DARPA pursues game-changing technologies and capabilities in a way that provides a surprising advantage for U.S. and Allied warfighters and at a much faster pace than the state of the art. DARPA’s work with the Services and other agencies aims to meet not just known but as-yet unrecognized needs and move swiftly to deployment. That includes an increased emphasis on prototyping and joint projects – and, especially, a tighter emphasis on designing, building, and testing aspects of technology. DARPA also seeks to promote continued American innovation throughout the broader S&T ecosystem of university and industry partners.
Joint University Microelectronics Program (JUMP) was DARPA’s formal program that commenced in January 2018 and continued for five years. Under JUMP, the challenges of the “application-centric” research centers focused on accomplishing application-oriented goals and spurring the development of complex systems with capabilities well beyond those available today. Diving deep into cognitive computing, intelligent memory and storage, distributed computing and networking, and radio frequency (RF) to terahertz (THz) sensor and communications systems, among other areas, these research centers are developing systems that will be transferable to military and industry in a five year timeframe and ready for field deployment in ten years.
DARPA, along with the Semiconductor Research Corporation (SRC) and industry and academic stakeholders, kicked off the Joint University Microelectronics Program 2.0 (JUMP 2.0) in Jan 2023. The SRC-led effort expands on the original JUMP collaboration aimed at accelerating U.S. advances in information and communications technologies.
The consortium created under JUMP 2.0 will pursue high-risk, high-payoff research spanning seven thematically structured centers. Each multidisciplinary center will focus on one overarching research theme identified as key to addressing emerging technical challenges. These defined interests, spurred by an increasingly connected world and a rapidly changing microelectronics landscape, will centralize long-term, pathfinding research aimed at breakthroughs applicable across defense and academia.
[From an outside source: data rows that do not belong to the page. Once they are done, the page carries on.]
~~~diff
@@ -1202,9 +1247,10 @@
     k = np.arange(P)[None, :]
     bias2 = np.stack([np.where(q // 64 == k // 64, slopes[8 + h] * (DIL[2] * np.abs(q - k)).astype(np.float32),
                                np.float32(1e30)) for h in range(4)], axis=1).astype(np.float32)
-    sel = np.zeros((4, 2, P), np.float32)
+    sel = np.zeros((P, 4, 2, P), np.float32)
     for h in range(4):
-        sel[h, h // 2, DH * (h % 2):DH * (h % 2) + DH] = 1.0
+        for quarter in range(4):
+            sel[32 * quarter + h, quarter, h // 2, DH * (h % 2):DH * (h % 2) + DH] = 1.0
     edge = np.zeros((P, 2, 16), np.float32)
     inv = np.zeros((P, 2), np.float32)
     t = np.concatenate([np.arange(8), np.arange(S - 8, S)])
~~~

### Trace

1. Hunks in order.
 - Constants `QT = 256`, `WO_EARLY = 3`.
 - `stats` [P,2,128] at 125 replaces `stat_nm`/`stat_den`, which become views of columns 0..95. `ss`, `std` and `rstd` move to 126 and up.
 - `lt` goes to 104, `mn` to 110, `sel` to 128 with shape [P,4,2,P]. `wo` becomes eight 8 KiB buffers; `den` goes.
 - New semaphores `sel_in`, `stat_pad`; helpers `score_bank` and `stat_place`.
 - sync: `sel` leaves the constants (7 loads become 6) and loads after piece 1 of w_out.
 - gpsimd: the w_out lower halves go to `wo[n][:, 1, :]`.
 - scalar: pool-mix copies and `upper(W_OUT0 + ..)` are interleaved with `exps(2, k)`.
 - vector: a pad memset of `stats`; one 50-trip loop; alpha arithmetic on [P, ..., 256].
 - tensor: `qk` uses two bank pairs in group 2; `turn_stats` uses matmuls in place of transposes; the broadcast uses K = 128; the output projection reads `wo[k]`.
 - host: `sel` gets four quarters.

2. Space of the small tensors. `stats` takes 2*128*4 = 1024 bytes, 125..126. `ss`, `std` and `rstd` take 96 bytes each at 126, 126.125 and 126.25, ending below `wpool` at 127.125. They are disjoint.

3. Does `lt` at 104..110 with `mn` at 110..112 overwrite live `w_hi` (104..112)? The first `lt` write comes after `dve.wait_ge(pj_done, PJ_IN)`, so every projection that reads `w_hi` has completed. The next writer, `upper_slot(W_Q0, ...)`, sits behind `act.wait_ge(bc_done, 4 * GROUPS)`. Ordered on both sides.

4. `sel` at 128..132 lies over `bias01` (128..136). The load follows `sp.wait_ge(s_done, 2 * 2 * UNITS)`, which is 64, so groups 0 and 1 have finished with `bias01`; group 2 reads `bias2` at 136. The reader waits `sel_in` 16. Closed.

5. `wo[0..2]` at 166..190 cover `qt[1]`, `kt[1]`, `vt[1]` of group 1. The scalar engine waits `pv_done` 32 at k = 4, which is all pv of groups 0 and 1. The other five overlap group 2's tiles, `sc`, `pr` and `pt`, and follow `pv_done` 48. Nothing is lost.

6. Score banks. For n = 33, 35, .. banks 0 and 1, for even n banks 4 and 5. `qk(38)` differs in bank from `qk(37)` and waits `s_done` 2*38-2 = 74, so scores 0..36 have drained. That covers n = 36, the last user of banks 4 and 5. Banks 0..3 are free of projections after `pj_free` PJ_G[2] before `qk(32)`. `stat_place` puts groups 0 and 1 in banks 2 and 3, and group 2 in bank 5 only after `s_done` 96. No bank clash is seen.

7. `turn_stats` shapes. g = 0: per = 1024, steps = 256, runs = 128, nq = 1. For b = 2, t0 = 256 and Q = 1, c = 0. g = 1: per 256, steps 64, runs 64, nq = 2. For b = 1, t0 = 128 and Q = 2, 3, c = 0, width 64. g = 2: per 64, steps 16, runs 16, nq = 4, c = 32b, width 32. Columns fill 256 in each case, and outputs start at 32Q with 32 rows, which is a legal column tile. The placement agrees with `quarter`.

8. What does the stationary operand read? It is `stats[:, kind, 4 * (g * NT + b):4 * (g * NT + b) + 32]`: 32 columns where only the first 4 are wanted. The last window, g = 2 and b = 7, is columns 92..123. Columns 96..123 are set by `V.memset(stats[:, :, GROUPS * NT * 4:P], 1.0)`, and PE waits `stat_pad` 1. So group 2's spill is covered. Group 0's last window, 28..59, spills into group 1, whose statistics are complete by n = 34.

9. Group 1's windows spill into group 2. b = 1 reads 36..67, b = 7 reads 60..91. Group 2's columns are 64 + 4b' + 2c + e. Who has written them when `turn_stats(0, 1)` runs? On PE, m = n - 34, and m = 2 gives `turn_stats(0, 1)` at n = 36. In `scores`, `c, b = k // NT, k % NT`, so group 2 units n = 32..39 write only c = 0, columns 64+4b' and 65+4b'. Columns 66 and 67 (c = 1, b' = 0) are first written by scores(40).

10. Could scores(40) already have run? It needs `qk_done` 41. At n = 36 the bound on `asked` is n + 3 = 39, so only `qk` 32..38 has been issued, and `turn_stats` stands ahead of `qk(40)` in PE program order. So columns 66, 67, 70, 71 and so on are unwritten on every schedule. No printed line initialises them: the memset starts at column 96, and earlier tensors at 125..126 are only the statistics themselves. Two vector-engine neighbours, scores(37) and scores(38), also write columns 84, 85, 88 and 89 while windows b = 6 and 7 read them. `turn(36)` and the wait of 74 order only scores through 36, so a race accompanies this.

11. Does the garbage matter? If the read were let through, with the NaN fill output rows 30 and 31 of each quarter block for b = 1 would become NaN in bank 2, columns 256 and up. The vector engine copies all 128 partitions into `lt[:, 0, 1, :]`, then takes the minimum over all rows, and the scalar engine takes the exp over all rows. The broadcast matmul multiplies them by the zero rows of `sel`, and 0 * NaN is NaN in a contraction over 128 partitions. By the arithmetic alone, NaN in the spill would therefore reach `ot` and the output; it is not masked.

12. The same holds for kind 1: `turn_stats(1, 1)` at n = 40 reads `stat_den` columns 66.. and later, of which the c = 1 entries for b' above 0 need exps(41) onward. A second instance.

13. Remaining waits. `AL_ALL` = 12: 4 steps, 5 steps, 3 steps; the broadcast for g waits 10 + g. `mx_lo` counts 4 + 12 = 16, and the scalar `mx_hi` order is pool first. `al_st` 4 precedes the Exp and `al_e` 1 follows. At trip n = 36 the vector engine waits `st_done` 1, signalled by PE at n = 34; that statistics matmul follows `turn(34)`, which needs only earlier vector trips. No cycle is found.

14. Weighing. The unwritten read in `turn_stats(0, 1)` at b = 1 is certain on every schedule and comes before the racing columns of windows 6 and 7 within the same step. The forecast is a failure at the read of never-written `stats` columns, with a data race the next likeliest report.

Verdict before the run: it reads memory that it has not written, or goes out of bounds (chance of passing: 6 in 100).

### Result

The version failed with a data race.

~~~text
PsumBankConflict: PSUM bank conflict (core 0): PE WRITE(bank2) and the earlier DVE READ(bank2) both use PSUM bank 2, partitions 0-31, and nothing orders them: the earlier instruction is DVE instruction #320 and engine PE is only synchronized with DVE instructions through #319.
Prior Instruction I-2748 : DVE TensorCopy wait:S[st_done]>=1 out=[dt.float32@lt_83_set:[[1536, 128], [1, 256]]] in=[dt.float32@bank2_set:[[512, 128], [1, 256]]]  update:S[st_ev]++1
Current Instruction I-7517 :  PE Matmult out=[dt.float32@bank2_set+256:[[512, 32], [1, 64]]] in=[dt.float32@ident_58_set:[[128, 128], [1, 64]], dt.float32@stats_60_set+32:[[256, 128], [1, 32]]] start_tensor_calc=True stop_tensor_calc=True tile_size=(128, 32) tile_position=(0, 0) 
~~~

“JUMP 2.0 builds on a 25-year history of partnership between DARPA, SRC, and industry investing in university research focused on disruptive microelectronics,” said Dev Palmer, deputy director of the Microsystems Technology Office (MTO) and the agency’s lead for JUMP 2.0. “This public-private collaboration enables DARPA to incorporate diverse perspectives to drive research thrusts and leap-ahead advances that help keep the U.S. at the forefront of microelectronics.”
As a critical part of the DARPA Electronics Resurgence Initiative, JUMP 2.0 seeks to significantly improve performance, efficiency, and capabilities across a range of electronics systems. Novel materials, devices, architectures, algorithms, designs, integration techniques, and other innovations are at the heart of problem-solving for next-generation information and communications challenges. To that end, the centers will focus on JUMP 2.0’s seven complementary research themes, led by the following university-run centers:
Cognition: Next-generation AI systems and architectures (Center for the Co-Design of Cognitive Systems, Georgia Institute of Technology)
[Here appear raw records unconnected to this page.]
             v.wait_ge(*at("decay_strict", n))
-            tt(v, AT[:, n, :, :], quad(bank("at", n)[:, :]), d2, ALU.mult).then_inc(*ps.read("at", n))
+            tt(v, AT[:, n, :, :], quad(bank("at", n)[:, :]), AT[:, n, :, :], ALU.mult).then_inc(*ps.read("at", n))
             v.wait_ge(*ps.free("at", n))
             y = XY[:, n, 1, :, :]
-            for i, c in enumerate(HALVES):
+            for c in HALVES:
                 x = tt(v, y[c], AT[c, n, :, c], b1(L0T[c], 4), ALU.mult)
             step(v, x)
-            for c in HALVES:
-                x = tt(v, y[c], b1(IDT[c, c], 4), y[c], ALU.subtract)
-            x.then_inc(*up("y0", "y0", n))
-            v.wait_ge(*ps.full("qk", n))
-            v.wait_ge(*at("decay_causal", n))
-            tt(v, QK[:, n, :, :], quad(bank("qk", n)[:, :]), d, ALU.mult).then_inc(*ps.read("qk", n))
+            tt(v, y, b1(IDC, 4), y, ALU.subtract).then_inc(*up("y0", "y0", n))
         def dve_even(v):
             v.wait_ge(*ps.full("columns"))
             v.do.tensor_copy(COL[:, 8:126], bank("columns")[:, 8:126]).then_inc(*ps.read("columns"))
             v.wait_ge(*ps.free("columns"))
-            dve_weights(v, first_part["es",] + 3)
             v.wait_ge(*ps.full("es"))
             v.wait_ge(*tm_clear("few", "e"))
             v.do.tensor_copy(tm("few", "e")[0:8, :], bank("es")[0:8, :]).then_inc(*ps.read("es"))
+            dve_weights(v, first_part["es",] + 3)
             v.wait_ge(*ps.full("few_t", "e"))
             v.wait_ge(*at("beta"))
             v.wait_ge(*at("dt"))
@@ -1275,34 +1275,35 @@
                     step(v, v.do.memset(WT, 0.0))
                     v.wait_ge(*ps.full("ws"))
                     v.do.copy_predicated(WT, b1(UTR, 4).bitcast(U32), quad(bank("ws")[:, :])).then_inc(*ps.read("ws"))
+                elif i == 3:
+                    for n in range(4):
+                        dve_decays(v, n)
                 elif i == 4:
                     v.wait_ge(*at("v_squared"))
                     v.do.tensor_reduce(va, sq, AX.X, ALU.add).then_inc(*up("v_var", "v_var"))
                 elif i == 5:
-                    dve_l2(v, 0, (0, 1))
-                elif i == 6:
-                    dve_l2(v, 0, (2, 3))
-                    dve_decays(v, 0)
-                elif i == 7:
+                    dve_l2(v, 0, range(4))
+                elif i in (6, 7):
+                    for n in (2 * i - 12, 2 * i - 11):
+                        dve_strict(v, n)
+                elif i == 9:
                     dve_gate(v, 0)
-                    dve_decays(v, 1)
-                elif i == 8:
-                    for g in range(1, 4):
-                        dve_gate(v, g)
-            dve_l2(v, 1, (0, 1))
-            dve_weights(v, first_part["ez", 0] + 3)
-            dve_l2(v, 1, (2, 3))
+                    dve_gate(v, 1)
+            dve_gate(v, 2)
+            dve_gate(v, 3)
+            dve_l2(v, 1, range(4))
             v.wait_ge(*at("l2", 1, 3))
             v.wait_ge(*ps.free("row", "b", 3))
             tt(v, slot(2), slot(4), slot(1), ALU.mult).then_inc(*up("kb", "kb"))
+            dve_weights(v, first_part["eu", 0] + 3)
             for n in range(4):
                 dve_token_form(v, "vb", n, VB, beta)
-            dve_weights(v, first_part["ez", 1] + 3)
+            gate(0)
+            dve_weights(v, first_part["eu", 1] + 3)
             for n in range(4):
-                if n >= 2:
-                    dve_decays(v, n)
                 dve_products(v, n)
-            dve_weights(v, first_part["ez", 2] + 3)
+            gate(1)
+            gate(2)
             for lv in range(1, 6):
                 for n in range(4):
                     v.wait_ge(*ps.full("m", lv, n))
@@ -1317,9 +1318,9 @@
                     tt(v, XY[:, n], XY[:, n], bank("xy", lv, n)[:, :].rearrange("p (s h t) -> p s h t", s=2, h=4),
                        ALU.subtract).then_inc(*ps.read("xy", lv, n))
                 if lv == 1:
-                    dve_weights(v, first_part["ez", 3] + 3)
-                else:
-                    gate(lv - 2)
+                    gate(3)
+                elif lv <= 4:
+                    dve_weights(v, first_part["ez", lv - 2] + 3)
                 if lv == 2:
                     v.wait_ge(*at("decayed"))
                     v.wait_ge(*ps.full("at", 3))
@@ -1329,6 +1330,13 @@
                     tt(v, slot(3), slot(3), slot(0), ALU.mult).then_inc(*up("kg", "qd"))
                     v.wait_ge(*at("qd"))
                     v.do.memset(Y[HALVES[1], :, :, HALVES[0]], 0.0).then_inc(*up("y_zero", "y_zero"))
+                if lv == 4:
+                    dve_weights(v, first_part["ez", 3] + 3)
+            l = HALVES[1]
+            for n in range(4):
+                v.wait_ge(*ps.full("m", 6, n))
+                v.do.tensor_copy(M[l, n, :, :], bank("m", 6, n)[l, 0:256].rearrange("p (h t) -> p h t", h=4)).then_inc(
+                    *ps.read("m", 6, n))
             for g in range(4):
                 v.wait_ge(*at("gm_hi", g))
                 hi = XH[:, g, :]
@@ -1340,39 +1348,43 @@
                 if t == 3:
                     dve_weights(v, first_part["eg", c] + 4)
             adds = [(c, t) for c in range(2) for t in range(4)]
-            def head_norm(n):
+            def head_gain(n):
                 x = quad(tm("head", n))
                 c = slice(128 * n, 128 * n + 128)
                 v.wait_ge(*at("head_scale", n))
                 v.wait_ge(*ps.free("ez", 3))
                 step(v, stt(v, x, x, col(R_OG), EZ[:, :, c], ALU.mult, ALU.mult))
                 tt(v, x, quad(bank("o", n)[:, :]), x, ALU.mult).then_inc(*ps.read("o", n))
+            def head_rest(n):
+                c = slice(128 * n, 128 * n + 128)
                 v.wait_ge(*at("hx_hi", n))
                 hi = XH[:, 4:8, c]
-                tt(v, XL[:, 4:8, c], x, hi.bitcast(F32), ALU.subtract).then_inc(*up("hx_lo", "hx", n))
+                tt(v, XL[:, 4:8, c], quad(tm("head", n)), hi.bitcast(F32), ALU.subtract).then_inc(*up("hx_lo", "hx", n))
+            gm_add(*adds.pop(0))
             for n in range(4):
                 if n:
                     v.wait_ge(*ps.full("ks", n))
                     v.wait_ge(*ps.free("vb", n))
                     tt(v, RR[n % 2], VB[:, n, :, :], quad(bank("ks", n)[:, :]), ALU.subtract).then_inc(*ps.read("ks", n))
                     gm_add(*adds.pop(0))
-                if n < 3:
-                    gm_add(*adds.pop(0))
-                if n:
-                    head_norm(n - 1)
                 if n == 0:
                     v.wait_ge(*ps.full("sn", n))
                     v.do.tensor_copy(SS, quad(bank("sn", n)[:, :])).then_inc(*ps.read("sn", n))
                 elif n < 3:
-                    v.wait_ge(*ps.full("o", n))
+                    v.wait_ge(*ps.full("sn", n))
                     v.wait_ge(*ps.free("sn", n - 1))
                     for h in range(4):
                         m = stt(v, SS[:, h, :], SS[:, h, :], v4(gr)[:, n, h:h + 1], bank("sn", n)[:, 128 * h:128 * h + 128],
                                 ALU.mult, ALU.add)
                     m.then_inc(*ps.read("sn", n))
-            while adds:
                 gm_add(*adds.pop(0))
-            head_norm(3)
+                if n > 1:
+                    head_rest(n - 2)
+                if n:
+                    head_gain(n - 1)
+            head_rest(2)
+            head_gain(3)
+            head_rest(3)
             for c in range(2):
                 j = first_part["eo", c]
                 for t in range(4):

Communications and Connectivity: Efficient communication technologies for ICT systems (Center for Ubiquitous Connectivity, Columbia University)
Intelligent Sensing to Action: Sensing capabilities and embedded intelligence to enable fast and efficient generation of actions (Center on Cognitive Multispectral Sensors, Georgia Institute of Technology)
Systems and Architectures for Distributed Compute: Distributed computing systems and architectures in an energy efficient compute and accelerator fabric (Evolvable Computing for Next Generation Distributed Computer Systems, University of Illinois Urbana-Champaign)
Intelligent Memory and Storage: Emerging memory devices and storage arrays for intelligent memory systems (Center for Processing with Intelligent Storage and Memory, University of California San Diego)
Advanced Monolithic and Heterogenous Integration: Novel electric and photonic interconnect fabrics and advanced packaging (Center for Heterogeneous Integration of Micro Electronic Systems, Penn State)
High-Performance Energy Efficient Devices: Novel materials, devices, and interconnect technologies to enable next-generation digital and analog applications (SUPeRior Energy-efficient Materials and dEvices or SUPREME, Cornell University)
These seven themes will benefit both the defense and industrial sectors by providing the Department of Defense with an unmatched technological edge in advanced radar, communications, and weapons systems, and provide the U.S. economy with unique information technology and processing capabilities critical to commercial competitiveness and future economic growth.